Mortgage and refinance rates today, Feb. 24, 2022
Today’s mortgage and refinance rates
Average mortgage rates rose appreciably yesterday. And they reached their highest point in 33 months. But, starting today, we may see some falls.
Because, so far this morning, markets have been reacting to news of Russia’s full–scale invasion of Ukraine in ways that should mean mortgage rates today fall. But, with volatility heightened, nothing’s certain.
Current mortgage and refinance rates
Program | Mortgage Rate | APR* | Change |
---|---|---|---|
Conventional 30 year fixed | 4.196% | 4.215% | +0.03% |
Conventional 15 year fixed | 3.525% | 3.56% | Unchanged |
Conventional 20 year fixed | 4.133% | 4.167% | +0.11% |
Conventional 10 year fixed | 3.504% | 3.568% | +0.1% |
30 year fixed FHA | 4.342% | 5.109% | +0.07% |
15 year fixed FHA | 3.766% | 4.426% | +0.03% |
30 year fixed VA | 4.196% | 4.408% | +0.02% |
15 year fixed VA | 3.375% | 3.706% | +0.03% |
Rates are provided by our partner network, and may not reflect the market. Your rate might be different. Click here for a personalized rate quote. See our rate assumptions here. |
Should you lock a mortgage rate today?
After sitting out the phony war, markets seem to be engaging now that Russia’s actually invading Ukraine. And we may well see lower mortgage rates today – and perhaps for a while.

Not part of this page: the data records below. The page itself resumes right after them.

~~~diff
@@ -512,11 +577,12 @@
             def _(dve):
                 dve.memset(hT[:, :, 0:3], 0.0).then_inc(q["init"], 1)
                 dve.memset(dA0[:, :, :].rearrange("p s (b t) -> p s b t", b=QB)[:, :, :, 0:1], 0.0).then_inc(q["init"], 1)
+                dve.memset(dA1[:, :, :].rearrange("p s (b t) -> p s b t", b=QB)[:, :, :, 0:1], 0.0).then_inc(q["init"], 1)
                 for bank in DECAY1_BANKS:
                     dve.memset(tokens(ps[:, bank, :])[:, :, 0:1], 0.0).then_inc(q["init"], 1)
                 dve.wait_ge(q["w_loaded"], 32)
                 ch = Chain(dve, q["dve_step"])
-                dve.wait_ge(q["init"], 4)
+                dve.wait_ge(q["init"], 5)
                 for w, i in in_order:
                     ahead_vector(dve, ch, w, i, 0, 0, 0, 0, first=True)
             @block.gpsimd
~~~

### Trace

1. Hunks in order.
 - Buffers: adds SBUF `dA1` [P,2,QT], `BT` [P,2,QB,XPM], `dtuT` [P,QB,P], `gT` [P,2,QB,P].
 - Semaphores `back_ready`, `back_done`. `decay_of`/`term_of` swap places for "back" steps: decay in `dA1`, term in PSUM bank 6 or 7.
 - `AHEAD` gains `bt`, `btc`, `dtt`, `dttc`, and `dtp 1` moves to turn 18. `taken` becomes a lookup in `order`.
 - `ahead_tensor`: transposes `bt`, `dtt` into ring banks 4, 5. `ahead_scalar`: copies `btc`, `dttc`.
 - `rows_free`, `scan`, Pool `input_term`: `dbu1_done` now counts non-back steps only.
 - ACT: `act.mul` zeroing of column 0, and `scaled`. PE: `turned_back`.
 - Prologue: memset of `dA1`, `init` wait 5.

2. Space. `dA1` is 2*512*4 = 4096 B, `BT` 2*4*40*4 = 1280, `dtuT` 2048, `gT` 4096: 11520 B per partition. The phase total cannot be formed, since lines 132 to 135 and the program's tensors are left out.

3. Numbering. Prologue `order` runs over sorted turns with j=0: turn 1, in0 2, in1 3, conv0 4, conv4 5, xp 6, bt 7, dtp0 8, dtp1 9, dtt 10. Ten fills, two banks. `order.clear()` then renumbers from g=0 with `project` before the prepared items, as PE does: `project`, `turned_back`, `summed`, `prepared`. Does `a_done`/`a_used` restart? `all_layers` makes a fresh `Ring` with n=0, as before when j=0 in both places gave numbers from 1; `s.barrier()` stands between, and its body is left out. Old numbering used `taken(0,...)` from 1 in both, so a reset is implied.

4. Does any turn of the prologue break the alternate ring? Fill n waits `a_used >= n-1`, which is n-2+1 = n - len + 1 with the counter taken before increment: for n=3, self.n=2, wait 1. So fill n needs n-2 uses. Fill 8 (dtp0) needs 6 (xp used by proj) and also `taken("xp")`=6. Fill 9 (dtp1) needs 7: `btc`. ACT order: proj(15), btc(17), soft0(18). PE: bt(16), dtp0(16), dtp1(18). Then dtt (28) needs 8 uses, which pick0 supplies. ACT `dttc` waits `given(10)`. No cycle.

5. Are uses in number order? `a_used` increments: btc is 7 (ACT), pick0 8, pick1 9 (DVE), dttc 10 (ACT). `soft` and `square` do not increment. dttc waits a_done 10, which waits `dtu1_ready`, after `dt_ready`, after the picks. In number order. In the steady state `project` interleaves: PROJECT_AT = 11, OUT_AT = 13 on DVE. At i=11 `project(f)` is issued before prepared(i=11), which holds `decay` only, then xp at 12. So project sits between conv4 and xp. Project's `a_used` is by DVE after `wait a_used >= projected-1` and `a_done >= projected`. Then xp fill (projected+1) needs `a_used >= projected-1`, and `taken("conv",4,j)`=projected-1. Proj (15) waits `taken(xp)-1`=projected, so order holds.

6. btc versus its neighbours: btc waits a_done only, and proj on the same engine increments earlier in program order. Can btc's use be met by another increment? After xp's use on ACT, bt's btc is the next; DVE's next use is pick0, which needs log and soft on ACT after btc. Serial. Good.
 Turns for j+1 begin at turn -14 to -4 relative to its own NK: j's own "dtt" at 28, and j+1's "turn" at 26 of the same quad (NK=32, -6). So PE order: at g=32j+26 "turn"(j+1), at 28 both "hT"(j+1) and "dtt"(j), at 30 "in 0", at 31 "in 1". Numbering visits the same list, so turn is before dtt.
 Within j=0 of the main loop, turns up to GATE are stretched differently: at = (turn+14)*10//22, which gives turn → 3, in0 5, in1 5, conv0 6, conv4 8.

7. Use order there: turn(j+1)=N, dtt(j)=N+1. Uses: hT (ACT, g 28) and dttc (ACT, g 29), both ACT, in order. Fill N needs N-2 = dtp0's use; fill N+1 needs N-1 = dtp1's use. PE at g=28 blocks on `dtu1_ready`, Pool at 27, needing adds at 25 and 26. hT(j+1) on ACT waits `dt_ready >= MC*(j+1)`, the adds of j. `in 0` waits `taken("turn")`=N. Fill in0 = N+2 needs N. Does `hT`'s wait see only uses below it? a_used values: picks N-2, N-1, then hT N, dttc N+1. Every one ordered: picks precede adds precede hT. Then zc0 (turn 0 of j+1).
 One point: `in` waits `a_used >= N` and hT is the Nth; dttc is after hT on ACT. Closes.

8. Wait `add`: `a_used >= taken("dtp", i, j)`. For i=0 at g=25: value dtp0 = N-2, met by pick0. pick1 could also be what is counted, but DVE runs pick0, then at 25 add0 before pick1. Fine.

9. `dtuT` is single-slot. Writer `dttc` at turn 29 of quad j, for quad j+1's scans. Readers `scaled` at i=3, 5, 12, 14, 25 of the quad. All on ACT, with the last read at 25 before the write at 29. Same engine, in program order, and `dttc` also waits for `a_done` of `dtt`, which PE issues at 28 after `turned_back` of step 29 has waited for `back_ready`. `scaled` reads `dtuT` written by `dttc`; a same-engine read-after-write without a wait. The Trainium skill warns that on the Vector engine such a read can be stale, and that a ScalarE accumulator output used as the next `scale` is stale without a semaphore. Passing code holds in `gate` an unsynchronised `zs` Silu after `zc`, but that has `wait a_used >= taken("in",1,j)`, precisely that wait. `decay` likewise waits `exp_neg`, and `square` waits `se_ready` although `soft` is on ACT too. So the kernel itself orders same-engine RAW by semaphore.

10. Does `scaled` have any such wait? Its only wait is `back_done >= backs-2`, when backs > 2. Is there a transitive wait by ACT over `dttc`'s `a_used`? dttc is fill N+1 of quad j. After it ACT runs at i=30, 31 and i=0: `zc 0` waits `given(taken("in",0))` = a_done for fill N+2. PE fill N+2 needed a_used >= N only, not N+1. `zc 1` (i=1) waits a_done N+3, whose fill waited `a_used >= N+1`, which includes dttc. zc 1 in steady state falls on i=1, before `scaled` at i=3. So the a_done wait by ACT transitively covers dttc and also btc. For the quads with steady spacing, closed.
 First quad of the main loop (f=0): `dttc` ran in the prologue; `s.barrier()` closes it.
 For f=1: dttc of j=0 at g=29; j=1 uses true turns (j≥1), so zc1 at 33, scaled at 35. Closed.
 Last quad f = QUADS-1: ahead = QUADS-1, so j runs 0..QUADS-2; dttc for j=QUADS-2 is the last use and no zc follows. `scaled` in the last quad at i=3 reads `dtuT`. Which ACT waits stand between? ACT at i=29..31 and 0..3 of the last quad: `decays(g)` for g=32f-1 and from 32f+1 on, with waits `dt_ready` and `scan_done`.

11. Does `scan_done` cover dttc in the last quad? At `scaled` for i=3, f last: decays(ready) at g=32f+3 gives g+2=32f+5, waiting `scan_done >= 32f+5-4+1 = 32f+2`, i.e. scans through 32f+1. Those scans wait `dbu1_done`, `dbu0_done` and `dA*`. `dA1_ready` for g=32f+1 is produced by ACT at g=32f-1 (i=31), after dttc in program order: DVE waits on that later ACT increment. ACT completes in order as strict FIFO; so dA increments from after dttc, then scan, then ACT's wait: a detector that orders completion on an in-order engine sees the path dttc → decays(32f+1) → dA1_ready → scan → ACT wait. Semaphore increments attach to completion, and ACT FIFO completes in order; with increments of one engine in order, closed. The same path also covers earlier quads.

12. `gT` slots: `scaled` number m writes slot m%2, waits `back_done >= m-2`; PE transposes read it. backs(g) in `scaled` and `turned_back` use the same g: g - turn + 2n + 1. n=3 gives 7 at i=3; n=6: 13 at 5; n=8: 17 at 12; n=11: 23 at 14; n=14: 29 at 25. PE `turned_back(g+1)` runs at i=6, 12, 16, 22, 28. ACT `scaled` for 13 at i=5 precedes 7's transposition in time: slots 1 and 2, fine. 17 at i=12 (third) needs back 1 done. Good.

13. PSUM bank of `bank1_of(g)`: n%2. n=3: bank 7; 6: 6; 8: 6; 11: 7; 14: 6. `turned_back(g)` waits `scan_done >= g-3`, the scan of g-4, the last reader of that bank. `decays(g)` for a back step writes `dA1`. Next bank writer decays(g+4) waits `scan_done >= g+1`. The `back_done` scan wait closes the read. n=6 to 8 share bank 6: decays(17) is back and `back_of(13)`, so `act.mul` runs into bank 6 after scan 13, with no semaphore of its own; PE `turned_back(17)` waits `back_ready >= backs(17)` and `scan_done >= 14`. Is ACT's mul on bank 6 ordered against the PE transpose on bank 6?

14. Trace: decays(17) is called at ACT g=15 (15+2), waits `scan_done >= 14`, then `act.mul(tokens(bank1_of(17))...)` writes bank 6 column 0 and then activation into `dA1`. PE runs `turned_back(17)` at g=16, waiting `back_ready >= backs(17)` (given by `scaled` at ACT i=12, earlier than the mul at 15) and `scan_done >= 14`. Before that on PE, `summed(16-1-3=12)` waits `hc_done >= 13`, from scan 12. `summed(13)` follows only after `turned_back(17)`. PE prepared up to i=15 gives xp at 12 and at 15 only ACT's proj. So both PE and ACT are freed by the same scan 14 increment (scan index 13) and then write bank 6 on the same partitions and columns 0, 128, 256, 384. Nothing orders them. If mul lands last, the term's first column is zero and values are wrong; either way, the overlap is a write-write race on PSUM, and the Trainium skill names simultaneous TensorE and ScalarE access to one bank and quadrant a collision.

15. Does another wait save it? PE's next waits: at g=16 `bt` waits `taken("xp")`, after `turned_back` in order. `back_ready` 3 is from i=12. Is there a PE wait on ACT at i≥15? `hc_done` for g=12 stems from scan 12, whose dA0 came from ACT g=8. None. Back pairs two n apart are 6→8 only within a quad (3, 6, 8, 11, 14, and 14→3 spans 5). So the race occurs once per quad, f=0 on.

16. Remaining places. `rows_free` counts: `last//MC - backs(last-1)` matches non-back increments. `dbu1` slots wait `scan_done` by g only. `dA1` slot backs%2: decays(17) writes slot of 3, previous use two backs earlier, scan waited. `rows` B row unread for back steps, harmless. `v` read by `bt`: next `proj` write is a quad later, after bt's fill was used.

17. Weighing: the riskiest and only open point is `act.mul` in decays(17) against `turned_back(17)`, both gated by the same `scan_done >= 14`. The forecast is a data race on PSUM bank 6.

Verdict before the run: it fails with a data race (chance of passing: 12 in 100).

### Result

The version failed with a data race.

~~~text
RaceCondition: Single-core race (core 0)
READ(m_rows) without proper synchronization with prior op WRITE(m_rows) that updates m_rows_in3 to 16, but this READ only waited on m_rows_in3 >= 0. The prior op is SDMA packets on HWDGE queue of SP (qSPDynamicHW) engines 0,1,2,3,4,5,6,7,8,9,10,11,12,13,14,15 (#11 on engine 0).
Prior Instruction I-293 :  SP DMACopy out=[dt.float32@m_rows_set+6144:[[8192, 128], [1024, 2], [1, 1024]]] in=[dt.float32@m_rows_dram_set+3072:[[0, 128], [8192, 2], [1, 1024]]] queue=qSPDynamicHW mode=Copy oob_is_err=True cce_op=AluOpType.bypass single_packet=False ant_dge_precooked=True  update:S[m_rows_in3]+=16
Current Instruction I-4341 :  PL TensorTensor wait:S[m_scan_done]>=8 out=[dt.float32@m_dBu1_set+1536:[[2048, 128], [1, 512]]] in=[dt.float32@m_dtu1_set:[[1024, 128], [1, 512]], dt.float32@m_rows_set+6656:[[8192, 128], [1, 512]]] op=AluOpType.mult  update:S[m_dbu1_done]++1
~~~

But it’s very hard to even guess for how long they’ll fall. And, ultimately, the invasion is likely to push mortgage rates higher as it feeds inflation.
Because so much is unpredictable, I’m leaving my rate lock recommendations where they are. But I wouldn’t lock my rate today if I were you. And I’d wait to see how things unfold, revisiting my float–or–lock decision each morning.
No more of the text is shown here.